RECORDS SHOWN

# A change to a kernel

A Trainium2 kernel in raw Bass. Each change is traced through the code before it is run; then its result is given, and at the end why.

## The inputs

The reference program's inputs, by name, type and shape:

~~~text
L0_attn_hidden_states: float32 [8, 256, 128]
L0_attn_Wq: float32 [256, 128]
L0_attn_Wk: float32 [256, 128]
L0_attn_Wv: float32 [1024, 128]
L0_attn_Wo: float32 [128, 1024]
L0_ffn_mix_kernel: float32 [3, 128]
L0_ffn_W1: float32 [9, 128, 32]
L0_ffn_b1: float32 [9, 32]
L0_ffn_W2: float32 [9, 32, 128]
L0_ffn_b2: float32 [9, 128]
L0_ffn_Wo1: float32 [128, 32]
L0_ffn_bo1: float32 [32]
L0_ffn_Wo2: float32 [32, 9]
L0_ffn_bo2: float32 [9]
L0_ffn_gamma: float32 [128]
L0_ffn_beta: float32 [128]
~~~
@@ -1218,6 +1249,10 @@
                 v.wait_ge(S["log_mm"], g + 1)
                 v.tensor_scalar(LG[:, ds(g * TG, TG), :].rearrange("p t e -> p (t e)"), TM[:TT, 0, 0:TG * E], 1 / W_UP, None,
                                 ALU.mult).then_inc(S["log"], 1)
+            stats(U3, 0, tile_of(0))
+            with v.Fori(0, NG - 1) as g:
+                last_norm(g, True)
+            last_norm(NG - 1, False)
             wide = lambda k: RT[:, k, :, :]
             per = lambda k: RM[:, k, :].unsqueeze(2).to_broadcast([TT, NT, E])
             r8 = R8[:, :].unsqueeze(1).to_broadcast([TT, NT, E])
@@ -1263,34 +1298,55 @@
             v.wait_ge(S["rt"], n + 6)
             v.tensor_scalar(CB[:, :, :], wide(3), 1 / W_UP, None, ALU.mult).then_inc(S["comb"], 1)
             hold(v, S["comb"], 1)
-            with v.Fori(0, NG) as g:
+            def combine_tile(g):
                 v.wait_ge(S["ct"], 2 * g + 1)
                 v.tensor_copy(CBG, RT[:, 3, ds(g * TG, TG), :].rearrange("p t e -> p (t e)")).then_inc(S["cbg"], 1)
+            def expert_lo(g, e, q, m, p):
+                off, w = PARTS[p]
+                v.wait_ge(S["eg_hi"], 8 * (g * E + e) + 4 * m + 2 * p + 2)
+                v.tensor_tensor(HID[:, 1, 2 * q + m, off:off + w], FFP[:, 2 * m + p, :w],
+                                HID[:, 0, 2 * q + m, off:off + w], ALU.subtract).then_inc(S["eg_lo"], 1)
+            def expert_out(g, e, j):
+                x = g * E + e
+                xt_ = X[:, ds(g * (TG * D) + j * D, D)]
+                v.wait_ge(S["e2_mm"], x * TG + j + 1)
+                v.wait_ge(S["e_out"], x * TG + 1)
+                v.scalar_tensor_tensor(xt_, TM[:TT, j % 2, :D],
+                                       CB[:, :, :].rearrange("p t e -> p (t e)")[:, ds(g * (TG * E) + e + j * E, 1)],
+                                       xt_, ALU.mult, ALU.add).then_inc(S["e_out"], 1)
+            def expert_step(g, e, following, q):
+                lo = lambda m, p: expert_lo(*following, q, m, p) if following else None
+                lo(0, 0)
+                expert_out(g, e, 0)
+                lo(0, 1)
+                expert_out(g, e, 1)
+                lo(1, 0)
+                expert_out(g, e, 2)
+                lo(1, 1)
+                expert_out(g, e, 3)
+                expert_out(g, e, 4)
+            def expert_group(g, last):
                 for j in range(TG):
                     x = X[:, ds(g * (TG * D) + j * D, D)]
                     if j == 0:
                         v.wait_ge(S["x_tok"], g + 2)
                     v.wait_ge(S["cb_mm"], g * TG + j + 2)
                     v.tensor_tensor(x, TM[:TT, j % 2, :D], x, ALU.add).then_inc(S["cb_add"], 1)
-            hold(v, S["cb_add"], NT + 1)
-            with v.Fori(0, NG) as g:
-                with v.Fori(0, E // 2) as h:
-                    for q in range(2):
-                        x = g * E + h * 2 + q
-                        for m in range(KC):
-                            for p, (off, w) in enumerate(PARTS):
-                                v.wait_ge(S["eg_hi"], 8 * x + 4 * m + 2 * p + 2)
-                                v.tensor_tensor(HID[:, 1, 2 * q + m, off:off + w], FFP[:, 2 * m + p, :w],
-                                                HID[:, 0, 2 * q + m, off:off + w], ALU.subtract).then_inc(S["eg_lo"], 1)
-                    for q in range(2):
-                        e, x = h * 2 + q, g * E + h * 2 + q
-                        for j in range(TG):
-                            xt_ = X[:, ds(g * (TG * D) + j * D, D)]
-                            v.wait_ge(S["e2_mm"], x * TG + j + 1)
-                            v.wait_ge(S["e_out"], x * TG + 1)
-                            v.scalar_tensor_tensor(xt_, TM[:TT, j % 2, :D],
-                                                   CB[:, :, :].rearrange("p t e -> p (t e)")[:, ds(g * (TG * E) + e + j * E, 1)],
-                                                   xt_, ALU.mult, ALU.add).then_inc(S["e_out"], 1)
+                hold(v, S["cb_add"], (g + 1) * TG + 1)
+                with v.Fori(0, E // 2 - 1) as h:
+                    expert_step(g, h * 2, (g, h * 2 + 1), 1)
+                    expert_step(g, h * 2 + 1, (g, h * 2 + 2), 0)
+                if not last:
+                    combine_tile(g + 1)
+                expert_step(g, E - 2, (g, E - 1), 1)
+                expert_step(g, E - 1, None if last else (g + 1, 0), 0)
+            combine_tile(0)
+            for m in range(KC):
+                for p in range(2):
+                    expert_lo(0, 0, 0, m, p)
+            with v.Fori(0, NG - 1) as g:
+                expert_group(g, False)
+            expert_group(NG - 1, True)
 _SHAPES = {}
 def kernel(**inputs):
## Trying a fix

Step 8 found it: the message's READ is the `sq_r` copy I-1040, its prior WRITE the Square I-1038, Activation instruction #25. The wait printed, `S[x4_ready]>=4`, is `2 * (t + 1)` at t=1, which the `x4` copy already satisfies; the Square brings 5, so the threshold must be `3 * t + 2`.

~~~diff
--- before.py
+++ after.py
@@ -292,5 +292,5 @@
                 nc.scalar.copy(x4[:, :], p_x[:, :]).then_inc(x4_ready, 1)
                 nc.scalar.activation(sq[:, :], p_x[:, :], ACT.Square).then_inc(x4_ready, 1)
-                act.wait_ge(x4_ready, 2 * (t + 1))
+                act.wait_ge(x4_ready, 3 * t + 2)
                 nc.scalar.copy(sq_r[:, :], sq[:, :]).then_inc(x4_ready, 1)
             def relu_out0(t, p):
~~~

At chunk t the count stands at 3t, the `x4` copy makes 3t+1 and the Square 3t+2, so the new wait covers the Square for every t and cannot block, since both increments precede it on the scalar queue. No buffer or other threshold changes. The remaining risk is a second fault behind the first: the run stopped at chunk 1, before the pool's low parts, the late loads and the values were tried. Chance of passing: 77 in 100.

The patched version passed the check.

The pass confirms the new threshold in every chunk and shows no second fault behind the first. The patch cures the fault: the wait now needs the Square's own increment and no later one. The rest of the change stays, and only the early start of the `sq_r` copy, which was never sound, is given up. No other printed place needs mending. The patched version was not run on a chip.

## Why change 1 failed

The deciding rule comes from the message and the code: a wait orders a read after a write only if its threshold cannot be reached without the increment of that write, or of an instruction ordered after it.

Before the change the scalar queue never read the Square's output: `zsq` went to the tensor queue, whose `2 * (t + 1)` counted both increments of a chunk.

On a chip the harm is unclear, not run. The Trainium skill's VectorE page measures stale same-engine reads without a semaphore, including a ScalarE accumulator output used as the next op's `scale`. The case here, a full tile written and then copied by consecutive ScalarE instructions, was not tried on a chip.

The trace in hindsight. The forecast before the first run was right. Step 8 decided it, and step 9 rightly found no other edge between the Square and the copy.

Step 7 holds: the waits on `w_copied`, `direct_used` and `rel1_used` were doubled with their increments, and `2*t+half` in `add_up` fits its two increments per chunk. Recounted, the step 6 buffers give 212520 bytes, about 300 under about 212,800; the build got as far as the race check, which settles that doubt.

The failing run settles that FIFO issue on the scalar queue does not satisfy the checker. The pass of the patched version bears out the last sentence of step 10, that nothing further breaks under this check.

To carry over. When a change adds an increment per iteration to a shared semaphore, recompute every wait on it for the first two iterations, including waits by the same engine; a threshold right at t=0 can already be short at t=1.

PROBLEM TO SOLVE
Filter the entries above down to the lines containing the word "including".

RESPONSE TO THIS EXERCISE
On a chip the harm is unclear, not run. The Trainium skill's VectorE page measures stale same-engine reads without a semaphore, including a ScalarE accumulator output used as the next op's `scale`. The case here, a full tile written and then copied by consecutive ScalarE instructions, was not tried on a chip.
To carry over. When a change adds an increment per iteration to a shared semaphore, recompute every wait on it for the first two iterations, including waits by the same engine; a threshold right at t=0 can already be short at t=1.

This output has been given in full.